Share Purchase Agreement Disputes

Since the company is a separate legal entity from its shareholders, the company`s debts belong to the company and cannot normally be passed on to the seller. Here, a well-developed share purchase agreement can help. Even if you don`t agree or have broken the agreement, not everyone should be lost. They acquired 100% of the share capital issued in a limited company. Everything seemed perfect for your needs, sound finances, complete orders, loyal customer base and no significant liabilities… And then you start to manage everyday life. They are beginning to realize that the company`s assets have been artificially inflated by debts that do not appear to be recoverable, or that there are hidden tax liabilities or that outgoing directors have approved inappropriate or unprofitable contracts. Maybe major employees leave and occupy a significant portion of your customer base, or an employee has a serious complaint against the company for discrimination or unfair dismissal. You may even find that the company is responsible for the debts or questionable activities of a former parent company. In any case, you suddenly discover that the company is worth much less than what you paid. At the beginning of the GSO, the identity of the seller and buyer, including their addresses and your statutory headquarters, is described if it is a company or other legal body. If the business is owned by more than one shareholder, it is important for the buyer to ensure that each seller is responsible for the total amount of debt (joint and several liability) or, if not, as the distribution of liability is distributed among the individual sellers.

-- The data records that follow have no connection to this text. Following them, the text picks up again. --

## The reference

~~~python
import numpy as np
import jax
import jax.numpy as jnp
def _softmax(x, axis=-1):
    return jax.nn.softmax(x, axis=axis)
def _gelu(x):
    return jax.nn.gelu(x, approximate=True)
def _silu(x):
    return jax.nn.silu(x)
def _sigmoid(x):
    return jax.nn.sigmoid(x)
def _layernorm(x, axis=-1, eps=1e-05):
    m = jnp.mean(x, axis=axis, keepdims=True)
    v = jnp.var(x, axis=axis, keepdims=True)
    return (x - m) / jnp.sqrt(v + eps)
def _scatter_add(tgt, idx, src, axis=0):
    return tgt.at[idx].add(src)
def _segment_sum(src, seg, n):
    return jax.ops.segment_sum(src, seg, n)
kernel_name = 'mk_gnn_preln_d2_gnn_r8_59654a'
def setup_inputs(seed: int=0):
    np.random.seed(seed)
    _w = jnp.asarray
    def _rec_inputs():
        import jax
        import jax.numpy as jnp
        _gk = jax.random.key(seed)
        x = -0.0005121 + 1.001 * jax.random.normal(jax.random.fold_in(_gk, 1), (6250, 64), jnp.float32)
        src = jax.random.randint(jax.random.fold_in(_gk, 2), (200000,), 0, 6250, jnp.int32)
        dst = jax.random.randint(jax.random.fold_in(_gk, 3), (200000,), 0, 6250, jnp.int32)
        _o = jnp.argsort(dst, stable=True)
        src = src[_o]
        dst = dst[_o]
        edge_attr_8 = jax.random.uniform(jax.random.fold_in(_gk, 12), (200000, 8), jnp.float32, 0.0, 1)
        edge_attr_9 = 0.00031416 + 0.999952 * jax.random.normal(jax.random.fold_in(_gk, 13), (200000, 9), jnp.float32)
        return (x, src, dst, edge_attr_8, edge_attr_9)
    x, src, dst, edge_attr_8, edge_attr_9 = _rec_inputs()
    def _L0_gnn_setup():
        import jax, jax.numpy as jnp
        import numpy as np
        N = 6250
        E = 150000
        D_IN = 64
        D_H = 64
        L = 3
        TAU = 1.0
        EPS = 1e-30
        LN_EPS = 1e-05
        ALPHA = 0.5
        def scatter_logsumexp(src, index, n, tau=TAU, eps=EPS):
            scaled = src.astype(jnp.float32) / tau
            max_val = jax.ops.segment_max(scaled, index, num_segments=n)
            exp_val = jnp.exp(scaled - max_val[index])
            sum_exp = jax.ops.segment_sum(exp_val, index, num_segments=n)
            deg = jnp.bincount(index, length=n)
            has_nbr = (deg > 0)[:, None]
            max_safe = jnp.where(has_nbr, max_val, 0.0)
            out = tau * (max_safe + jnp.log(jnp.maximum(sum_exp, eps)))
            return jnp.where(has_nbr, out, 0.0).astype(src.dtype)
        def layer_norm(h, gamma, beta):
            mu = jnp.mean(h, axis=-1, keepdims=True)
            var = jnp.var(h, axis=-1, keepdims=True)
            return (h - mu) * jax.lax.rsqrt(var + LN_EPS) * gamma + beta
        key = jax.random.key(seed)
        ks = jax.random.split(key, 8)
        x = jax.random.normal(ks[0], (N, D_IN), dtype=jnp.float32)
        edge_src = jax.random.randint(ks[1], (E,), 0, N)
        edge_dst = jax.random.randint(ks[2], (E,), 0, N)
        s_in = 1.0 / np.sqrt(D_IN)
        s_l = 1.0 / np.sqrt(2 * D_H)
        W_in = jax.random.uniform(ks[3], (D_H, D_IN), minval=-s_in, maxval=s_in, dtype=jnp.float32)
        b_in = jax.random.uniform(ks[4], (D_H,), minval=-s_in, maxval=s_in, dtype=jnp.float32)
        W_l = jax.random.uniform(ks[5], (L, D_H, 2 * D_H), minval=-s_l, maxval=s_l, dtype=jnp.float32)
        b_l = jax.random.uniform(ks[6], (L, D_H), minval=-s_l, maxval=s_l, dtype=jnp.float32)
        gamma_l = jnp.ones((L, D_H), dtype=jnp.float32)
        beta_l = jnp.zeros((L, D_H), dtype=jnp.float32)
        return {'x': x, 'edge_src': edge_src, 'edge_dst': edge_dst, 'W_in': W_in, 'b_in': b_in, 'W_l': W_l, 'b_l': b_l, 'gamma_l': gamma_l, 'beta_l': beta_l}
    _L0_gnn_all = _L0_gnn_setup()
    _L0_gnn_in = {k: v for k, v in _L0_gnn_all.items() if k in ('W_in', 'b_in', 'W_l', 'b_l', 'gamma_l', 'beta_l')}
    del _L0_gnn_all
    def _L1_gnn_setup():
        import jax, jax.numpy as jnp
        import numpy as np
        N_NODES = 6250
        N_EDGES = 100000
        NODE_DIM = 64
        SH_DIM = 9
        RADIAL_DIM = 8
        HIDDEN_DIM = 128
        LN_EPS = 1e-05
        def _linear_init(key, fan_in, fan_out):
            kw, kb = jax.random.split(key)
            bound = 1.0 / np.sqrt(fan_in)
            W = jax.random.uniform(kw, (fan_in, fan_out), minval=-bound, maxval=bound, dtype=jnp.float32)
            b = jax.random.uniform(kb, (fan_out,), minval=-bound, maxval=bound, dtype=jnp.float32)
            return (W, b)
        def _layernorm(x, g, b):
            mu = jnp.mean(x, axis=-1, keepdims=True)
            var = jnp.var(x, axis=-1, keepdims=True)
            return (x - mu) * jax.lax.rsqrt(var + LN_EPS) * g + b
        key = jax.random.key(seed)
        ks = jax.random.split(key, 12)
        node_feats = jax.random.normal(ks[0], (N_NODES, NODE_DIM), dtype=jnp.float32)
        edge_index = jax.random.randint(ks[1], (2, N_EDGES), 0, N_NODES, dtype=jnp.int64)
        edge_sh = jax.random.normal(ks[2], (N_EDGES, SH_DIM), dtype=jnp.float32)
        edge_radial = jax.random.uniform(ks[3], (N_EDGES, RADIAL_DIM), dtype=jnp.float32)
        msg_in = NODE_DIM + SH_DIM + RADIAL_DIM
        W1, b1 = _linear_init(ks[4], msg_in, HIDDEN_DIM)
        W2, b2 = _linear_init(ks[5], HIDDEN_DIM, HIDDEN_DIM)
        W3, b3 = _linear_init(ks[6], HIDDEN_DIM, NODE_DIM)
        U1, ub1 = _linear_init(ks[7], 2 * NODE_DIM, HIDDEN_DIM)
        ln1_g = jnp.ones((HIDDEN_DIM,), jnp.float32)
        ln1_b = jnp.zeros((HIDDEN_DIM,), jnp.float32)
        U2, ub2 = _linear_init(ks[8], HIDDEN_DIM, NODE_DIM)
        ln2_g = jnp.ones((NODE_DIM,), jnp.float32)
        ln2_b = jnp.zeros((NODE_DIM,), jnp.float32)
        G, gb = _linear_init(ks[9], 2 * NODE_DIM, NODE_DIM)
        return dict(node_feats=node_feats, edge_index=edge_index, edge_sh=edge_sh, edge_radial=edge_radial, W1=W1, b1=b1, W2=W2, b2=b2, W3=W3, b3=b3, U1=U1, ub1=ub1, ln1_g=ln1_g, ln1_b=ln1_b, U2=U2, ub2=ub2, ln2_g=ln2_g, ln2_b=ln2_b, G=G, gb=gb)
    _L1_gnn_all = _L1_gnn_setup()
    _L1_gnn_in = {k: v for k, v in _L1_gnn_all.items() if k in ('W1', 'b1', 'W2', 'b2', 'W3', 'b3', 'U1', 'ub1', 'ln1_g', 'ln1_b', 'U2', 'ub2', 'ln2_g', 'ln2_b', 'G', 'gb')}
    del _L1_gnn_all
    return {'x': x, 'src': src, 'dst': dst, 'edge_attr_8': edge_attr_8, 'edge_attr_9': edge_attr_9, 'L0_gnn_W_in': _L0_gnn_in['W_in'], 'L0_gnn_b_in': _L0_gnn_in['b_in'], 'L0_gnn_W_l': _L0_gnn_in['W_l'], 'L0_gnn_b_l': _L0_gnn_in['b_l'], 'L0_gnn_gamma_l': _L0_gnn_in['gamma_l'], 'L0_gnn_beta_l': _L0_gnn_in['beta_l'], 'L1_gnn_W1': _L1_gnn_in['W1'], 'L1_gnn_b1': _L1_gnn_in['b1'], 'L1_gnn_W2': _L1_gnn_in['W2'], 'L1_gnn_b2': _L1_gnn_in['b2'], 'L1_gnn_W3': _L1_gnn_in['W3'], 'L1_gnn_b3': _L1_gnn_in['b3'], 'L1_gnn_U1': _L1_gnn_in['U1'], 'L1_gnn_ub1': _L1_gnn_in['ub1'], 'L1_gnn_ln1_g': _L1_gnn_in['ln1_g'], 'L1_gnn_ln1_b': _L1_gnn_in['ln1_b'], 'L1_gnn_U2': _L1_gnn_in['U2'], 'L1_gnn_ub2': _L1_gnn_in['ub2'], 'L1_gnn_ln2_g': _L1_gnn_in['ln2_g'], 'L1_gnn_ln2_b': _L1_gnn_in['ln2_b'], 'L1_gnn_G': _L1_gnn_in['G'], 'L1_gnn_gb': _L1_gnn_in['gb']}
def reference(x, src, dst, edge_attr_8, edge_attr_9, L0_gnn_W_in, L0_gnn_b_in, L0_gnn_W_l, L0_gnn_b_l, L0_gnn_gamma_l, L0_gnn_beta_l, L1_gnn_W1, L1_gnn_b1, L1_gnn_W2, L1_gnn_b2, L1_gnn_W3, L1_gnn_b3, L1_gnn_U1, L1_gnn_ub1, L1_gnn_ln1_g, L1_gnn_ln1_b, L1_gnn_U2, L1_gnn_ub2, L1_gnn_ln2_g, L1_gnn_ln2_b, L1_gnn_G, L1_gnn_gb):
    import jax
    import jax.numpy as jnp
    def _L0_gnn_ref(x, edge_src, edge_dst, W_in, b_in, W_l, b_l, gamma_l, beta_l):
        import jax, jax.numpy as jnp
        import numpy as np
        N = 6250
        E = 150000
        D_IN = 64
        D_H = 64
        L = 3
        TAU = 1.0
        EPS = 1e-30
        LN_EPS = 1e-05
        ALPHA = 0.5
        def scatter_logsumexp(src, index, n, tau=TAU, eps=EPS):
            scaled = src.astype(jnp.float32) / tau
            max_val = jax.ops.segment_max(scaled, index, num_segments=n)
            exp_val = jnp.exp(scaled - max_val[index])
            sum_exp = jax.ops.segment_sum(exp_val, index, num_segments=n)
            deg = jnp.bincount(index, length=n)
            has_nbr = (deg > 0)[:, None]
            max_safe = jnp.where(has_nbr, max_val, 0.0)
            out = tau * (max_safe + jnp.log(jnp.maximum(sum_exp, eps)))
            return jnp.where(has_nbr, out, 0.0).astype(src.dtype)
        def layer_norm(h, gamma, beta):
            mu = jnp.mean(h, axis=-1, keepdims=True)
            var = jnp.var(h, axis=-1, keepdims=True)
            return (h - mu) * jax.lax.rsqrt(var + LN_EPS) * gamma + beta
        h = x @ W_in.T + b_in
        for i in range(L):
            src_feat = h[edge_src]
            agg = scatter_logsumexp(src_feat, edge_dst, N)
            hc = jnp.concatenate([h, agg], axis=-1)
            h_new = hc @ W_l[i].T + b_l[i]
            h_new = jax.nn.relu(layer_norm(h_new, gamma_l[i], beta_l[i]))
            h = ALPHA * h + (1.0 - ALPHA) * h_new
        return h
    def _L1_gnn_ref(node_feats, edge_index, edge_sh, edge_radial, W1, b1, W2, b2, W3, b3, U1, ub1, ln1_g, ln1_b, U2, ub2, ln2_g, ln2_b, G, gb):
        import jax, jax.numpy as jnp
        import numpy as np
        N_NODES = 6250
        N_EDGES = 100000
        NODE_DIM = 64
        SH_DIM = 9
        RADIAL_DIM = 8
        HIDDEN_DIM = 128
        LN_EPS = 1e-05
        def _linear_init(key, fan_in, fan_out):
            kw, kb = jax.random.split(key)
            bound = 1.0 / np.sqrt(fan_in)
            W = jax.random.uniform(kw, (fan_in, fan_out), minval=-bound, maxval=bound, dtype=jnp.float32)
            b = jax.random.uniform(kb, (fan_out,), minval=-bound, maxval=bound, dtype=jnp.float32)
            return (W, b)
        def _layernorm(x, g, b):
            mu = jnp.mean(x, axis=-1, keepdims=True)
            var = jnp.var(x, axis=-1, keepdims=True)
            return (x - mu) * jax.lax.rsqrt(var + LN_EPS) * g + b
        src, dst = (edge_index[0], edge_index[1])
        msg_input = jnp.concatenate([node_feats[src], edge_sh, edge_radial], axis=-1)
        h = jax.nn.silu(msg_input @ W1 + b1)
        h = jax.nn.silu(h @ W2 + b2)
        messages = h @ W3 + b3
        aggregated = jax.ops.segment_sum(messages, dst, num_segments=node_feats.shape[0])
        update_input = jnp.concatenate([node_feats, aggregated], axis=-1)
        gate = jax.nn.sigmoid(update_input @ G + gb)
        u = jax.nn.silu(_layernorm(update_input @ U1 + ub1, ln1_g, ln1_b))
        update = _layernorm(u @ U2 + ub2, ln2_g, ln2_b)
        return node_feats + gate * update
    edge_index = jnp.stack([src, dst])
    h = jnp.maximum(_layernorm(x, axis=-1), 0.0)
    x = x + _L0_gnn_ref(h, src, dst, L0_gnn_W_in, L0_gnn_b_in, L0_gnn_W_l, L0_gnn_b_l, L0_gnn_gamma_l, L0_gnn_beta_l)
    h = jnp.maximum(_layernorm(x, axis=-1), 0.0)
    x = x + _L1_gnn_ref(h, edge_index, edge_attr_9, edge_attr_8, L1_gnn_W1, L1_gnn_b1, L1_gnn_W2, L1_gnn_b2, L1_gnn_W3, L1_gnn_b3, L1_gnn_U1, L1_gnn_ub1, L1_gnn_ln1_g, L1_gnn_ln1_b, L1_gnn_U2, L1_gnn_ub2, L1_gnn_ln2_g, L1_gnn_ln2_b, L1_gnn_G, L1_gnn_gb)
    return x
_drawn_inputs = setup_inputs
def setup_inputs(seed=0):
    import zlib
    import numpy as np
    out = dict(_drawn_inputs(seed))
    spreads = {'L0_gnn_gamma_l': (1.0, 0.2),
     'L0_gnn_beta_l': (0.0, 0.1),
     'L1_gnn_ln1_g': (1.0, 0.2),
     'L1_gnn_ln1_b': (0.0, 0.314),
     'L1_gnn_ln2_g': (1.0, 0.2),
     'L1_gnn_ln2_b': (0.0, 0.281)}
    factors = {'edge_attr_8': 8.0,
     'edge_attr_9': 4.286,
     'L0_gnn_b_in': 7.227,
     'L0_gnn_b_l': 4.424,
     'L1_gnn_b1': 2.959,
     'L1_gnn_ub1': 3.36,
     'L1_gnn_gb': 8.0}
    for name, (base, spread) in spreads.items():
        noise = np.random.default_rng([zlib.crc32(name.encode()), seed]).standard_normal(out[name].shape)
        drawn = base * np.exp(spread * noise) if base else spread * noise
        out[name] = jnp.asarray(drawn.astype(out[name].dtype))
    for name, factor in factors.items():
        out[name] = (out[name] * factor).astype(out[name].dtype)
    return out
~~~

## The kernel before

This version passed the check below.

The judge rejected the MacAlisters` argument and found that it was wrong to take the purchase price as a reference to the value of Motorplus, without taking into account the full conclusions of the experts. The judge thus rejected the price paid as conclusive evidence of the value of the shares “as justified” at the time of the GSO, on the grounds that all parties had entered the GSO, knowing that the price did not represent the full value of the market, the transaction having been concluded quickly and against cash payment. The judge noted that Motorplus`s value was “as justified” of approximately $3 million. Since the judge found that Motorplus was in fact of no value, it was the amount of damages suffered by Cardamon as a result of the offence. The judge reduced that figure by $500,000 to reflect the de minimis rule, which left about $2.5 million and then applied the cap to the purchase price of $2.38 million. Cardamon was then able to recover the full purchase price. A share purchase agreement is probably long and consists of a main document and different calendars or annexes containing specific information and details of the transaction. While a SPA can be in any format, the following are the most important clauses, and those that should ideally be designed by an experienced legal expert.

A target company subject to a share purchase agreement cannot be insolvent, i.e. not pay its debts. 36. The target company was not involved in disputes with the tax authorities.5 The seller is the sole owner and registered owner of the shares The parties dispute the value of the shares “as collateral”. The MacAlisters submitted that this was due to the purchase price of the G.S.O. (in which case the amount recovered would have been US$2.38 million less than the $500,000 de minimis threshold).